Find the string "came" in the records and copy each line where it occurs.

● **Data for analysis**:
━━━━
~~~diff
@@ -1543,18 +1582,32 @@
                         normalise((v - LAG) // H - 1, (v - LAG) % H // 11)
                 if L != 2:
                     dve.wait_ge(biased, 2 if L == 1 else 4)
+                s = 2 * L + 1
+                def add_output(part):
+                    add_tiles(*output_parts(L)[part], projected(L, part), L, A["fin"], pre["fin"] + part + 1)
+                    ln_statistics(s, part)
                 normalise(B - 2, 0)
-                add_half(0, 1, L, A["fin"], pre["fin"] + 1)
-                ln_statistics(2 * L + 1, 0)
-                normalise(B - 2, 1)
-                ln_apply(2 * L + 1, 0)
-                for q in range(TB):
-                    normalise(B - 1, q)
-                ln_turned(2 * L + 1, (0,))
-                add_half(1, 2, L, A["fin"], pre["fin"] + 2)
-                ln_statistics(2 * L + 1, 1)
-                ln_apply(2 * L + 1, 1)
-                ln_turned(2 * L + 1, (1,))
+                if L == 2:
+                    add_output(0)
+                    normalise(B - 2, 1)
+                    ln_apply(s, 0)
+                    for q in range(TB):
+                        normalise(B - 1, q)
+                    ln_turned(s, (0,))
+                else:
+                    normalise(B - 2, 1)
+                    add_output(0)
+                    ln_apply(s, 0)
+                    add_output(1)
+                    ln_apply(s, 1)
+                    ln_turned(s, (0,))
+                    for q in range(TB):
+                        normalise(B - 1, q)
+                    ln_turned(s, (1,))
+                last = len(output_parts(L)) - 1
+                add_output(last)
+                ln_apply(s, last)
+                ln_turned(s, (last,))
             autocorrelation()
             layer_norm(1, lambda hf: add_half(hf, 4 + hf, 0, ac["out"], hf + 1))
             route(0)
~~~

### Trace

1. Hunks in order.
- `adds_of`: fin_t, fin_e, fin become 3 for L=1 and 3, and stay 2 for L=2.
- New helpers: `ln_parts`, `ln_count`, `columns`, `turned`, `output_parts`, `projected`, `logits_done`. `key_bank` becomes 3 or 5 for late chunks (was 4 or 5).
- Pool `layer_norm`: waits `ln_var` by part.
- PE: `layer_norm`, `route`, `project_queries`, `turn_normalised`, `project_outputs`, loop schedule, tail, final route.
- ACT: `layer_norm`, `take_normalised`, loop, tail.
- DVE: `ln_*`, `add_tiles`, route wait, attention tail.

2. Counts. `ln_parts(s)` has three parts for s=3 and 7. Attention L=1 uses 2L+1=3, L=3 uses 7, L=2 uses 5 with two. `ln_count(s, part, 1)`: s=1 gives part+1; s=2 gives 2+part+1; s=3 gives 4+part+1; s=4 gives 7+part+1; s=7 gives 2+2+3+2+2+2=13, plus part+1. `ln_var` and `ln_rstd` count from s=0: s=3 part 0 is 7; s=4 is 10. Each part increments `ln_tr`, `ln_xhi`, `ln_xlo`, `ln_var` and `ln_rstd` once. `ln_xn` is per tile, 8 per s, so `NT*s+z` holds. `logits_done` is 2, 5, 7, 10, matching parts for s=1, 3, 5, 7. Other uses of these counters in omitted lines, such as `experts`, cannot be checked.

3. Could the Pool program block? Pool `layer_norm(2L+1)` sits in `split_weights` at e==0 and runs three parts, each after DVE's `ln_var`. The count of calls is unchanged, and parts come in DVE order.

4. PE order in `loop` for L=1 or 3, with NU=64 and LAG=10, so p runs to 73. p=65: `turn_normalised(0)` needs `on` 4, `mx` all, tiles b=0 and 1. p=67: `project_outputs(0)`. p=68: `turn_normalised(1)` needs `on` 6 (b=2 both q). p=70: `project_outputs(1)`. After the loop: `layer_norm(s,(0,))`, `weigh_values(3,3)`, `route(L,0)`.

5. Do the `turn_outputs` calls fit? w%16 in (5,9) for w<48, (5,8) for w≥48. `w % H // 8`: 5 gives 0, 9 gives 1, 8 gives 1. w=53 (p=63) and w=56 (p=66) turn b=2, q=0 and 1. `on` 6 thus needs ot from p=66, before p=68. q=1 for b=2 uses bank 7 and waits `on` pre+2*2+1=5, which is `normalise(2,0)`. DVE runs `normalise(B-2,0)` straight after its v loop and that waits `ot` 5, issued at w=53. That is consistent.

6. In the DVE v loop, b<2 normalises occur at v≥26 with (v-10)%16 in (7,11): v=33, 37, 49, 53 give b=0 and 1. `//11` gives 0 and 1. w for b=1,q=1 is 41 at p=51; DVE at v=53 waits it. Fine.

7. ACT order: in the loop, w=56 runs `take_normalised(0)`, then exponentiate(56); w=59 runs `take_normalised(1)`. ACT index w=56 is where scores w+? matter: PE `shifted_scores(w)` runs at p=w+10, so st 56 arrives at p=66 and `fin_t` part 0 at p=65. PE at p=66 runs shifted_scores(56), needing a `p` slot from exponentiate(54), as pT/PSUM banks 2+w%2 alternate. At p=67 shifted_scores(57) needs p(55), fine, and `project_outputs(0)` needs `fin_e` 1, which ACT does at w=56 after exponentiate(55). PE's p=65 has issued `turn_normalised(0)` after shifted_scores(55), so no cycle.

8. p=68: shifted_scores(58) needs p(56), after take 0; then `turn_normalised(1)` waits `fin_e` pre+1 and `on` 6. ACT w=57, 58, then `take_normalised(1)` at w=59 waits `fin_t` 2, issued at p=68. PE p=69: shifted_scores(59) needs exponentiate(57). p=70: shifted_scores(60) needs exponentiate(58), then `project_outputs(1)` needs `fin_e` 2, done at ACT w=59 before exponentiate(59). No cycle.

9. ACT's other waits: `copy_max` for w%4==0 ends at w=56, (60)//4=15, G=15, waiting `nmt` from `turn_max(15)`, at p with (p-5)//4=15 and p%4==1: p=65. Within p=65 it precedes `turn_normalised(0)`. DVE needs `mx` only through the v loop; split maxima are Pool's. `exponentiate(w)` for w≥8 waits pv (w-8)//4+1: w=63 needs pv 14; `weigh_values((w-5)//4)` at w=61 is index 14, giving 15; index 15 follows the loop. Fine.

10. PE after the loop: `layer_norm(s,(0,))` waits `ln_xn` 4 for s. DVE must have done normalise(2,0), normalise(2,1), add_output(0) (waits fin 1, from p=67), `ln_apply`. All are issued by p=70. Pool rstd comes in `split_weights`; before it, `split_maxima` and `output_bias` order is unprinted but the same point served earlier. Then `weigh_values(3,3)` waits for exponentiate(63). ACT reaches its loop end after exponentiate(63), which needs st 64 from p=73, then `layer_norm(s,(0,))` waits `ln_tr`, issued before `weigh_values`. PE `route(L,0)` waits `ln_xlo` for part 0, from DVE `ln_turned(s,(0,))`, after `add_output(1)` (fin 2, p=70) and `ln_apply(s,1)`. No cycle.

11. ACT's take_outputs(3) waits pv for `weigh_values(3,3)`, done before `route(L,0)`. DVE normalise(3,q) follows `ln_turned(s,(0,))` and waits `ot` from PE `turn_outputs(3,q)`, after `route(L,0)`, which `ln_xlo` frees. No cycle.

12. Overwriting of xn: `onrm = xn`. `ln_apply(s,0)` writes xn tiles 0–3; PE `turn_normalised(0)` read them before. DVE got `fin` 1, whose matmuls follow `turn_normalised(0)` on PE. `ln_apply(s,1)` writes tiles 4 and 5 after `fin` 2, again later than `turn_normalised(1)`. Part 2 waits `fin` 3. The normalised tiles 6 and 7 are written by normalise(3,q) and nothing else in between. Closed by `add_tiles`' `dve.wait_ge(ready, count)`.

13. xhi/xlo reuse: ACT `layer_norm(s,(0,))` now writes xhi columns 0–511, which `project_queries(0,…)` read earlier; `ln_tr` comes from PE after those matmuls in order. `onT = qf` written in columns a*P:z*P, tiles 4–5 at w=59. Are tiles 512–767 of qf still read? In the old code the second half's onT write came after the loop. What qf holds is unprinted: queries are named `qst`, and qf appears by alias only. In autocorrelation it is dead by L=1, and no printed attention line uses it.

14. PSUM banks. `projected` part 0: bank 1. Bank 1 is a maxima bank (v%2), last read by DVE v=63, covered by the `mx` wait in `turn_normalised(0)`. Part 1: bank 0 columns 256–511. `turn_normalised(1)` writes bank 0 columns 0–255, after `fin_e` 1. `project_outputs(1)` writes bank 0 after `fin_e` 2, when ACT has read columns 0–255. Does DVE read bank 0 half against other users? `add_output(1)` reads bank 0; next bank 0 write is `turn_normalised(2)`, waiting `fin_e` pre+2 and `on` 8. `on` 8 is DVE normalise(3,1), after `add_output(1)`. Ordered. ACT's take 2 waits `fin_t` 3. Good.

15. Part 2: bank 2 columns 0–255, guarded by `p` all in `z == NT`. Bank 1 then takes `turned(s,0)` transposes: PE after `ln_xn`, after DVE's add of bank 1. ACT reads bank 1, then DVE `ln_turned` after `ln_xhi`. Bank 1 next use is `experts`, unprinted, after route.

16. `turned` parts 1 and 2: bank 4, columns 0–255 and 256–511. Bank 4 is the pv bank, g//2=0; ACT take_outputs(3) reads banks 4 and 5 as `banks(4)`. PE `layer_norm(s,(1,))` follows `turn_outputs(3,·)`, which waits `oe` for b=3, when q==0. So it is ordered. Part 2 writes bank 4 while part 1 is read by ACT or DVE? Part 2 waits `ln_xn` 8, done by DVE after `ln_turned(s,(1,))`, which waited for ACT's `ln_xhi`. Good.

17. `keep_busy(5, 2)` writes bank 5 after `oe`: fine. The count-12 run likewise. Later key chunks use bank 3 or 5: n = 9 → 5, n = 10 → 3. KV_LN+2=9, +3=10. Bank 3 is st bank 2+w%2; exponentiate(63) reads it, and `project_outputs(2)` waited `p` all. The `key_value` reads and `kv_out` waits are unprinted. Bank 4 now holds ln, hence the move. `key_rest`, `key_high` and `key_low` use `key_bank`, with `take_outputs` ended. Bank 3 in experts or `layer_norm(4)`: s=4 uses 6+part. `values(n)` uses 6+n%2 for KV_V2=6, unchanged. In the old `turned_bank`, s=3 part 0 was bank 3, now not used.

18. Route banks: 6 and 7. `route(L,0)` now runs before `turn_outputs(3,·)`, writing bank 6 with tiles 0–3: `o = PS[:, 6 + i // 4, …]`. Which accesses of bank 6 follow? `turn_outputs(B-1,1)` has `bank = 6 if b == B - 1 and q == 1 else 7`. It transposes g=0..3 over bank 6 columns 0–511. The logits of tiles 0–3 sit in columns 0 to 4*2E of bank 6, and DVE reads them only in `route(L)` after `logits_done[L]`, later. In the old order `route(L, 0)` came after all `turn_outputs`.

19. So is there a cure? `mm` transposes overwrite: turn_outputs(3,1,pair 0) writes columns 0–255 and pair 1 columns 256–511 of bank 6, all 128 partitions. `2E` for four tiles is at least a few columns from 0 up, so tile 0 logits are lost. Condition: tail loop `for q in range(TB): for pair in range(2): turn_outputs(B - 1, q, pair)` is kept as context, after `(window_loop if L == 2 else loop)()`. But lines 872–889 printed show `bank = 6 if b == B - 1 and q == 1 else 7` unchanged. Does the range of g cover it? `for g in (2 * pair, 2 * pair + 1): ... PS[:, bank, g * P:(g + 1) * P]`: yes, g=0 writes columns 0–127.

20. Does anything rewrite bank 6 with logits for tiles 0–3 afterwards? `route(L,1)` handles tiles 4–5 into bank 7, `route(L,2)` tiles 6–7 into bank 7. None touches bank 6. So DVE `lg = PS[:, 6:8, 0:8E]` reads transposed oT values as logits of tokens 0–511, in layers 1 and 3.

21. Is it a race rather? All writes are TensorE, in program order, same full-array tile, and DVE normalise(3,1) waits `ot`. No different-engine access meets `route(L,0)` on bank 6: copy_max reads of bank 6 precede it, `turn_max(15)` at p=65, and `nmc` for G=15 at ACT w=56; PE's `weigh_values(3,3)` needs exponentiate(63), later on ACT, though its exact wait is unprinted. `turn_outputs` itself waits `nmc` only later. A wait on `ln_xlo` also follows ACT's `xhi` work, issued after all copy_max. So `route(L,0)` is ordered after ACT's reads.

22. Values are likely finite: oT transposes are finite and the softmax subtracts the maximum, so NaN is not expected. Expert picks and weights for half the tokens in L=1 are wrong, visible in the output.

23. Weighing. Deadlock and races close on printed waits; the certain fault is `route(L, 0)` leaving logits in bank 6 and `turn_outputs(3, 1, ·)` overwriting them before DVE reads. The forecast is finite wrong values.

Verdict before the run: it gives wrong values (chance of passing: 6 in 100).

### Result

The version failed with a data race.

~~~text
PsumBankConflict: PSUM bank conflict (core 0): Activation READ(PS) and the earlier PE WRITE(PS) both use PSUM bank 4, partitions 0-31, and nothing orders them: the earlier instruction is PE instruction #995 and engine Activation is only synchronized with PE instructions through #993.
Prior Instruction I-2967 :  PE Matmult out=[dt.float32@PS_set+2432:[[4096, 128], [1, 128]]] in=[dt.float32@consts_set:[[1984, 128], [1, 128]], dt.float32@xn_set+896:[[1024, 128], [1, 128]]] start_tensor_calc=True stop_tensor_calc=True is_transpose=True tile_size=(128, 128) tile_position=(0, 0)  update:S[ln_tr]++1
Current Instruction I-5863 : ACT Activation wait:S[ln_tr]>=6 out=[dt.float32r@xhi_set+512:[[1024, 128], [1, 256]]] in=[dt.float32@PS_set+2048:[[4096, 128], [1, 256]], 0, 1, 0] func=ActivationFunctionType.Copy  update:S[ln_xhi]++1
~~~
━━━━
● **Result for this exercise**:
13. xhi/xlo reuse: ACT `layer_norm(s,(0,))` now writes xhi columns 0–511, which `project_queries(0,…)` read earlier; `ln_tr` comes from PE after those matmuls in order. `onT = qf` written in columns a*P:z*P, tiles 4–5 at w=59. Are tiles 512–767 of qf still read? In the old code the second half's onT write came after the loop. What qf holds is unprinted: queries are named `qst`, and qf appears by alias only. In autocorrelation it is dead by L=1, and no printed attention line uses it.
18. Route banks: 6 and 7. `route(L,0)` now runs before `turn_outputs(3,·)`, writing bank 6 with tiles 0–3: `o = PS[:, 6 + i // 4, …]`. Which accesses of bank 6 follow? `turn_outputs(B-1,1)` has `bank = 6 if b == B - 1 and q == 1 else 7`. It transposes g=0..3 over bank 6 columns 0–511. The logits of tiles 0–3 sit in columns 0 to 4*2E of bank 6, and DVE reads them only in `route(L)` after `logits_done[L]`, later. In the old order `route(L, 0)` came after all `turn_outputs`.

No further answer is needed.